Нет, подумал Эллис, деньги сами по себе не могут произвести такой эффект, если только они не даруются от имени Эллиса и Уилхелмины Уинтроп Айкхорн больницам, исследовательским центрам, университетам и музеям Бостона. Он был рад, что потихоньку пожертвовал столько средств различным благотворительным организациям Бостона, помня, что когда-нибудь Билли вернется сюда.

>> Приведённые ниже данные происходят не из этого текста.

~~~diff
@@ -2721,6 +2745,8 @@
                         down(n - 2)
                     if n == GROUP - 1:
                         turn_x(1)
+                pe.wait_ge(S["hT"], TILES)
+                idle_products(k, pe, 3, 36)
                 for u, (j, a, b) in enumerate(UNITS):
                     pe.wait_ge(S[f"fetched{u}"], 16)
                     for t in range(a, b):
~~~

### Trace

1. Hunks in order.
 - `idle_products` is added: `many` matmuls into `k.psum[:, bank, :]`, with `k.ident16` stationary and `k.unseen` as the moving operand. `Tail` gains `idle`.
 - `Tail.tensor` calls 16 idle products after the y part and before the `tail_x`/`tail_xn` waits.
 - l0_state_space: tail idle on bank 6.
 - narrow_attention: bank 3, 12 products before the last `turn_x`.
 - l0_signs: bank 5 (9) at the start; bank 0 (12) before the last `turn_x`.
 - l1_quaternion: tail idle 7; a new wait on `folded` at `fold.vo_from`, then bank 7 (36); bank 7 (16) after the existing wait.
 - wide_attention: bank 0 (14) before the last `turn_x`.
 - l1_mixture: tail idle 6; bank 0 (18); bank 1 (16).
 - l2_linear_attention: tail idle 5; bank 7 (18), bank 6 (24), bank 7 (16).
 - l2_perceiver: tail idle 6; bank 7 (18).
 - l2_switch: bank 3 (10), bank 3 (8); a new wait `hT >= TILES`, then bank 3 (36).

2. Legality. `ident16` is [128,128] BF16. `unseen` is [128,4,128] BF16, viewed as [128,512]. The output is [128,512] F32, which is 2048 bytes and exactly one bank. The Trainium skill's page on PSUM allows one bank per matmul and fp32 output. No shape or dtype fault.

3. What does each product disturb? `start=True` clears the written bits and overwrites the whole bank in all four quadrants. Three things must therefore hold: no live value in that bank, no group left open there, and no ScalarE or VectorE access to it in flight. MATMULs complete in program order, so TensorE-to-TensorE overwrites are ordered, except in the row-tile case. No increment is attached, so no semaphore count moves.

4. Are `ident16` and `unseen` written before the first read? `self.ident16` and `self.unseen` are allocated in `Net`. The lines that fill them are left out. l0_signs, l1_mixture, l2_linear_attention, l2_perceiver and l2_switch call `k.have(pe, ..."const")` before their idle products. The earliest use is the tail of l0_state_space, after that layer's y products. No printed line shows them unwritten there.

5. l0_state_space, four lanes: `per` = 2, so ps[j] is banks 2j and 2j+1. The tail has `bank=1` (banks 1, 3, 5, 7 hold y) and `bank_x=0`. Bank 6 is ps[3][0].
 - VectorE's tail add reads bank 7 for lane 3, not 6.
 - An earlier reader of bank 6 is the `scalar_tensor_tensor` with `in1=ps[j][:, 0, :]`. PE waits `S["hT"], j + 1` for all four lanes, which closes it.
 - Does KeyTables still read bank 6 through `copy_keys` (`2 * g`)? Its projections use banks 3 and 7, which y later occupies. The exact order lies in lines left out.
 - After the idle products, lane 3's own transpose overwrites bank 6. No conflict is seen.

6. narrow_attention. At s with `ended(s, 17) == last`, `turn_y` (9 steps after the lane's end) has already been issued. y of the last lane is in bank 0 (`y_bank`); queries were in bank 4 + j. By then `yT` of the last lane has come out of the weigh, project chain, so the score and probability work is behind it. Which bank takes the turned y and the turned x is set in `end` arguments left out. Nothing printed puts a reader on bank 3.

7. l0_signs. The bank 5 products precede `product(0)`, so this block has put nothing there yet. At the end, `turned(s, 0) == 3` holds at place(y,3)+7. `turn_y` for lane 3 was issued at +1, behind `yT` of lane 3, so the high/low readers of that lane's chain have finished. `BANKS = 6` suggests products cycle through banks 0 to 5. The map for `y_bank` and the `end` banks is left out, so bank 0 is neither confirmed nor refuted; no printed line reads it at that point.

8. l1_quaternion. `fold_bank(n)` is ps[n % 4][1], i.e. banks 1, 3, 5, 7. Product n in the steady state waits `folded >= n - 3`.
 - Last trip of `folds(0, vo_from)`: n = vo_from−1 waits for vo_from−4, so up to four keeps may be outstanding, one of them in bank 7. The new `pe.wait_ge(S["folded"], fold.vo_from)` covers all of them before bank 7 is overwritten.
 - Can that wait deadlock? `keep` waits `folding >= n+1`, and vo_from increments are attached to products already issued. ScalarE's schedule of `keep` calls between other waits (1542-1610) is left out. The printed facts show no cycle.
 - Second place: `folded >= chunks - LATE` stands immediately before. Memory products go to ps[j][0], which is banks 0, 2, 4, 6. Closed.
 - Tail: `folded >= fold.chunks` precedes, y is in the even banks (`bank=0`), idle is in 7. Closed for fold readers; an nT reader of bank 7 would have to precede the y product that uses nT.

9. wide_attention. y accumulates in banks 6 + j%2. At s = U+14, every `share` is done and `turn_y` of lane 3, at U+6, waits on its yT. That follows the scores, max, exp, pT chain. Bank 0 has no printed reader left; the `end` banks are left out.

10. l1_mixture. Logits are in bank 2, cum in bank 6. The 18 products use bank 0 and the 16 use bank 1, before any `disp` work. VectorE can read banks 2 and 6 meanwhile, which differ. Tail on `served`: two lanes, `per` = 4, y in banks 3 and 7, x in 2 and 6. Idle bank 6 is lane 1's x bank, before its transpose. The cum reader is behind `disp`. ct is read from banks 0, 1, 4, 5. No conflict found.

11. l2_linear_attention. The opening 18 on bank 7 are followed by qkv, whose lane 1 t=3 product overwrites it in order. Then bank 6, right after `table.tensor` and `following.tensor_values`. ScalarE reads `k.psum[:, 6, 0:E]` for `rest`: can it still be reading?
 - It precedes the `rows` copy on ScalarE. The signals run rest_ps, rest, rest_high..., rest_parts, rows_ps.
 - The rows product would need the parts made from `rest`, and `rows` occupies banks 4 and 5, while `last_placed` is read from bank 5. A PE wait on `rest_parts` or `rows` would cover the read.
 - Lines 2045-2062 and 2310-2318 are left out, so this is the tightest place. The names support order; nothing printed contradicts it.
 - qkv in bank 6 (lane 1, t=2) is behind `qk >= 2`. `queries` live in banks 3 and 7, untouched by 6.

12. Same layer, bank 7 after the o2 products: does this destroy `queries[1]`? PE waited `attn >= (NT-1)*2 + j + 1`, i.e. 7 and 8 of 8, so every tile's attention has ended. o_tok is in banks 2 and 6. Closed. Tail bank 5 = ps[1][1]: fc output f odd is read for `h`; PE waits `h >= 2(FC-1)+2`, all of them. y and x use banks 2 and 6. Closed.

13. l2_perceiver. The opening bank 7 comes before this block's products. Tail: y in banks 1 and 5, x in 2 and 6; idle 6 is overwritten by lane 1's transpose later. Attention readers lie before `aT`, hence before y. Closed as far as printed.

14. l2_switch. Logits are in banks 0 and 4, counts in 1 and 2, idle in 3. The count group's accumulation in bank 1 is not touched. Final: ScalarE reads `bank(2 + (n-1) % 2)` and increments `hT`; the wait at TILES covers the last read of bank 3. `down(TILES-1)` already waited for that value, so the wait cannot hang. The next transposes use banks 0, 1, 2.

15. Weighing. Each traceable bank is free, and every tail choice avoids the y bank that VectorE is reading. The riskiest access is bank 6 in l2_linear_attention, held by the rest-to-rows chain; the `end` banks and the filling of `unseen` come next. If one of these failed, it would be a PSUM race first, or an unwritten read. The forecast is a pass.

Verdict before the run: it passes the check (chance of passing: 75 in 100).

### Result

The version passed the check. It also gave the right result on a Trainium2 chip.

Его стремление защитить свою жену проявлялось в каждой мелочи их совместной жизни. Год за годом Билли жила в волшебном мире, забыв о мелких неприятностях обычной жизни, и настолько привыкла к тому, что каждое ее желание исполняется, что незаметно для себя самой и Эллиса постепенно, мягко, но непререкаемо становилась деспотичной. Она довольно быстро забыла, что когда-то у нее был зонтик, так как в ее распоряжении круглые сутки находился лимузин с шофером. Промокшие ноги стали чем-то таким же нереальным, как постельное белье, которое не меняют ежедневно. Комната, сплошь не уставленная цветами, была столь же чужда Билли, как и мысль о том, чтобы самой наполнять себе ванну. Переезжая из дома в дом, Айкхорны в дополнение к уже имевшейся там прислуге привозили с собой шеф-повара, личную горничную Билли и экономку. Шеф-повар, в совершенстве знакомый с их вкусами, предоставлял Билли на утверждение ежедневное меню, а горничная — по совместительству услуги и массажистки и парикмахера. Билли становилась все избалованнее — лишь несколько сот женщин на земле могли бы заметить это за собой. Развращенность, порождаемая удобствами, как бы терпимо и вежливо ни относились к ее проявлениям окружающие, неуловимым образом меняет характер женщины, и жажда власти становится для нее так же естественна, как и обыкновенная жажда.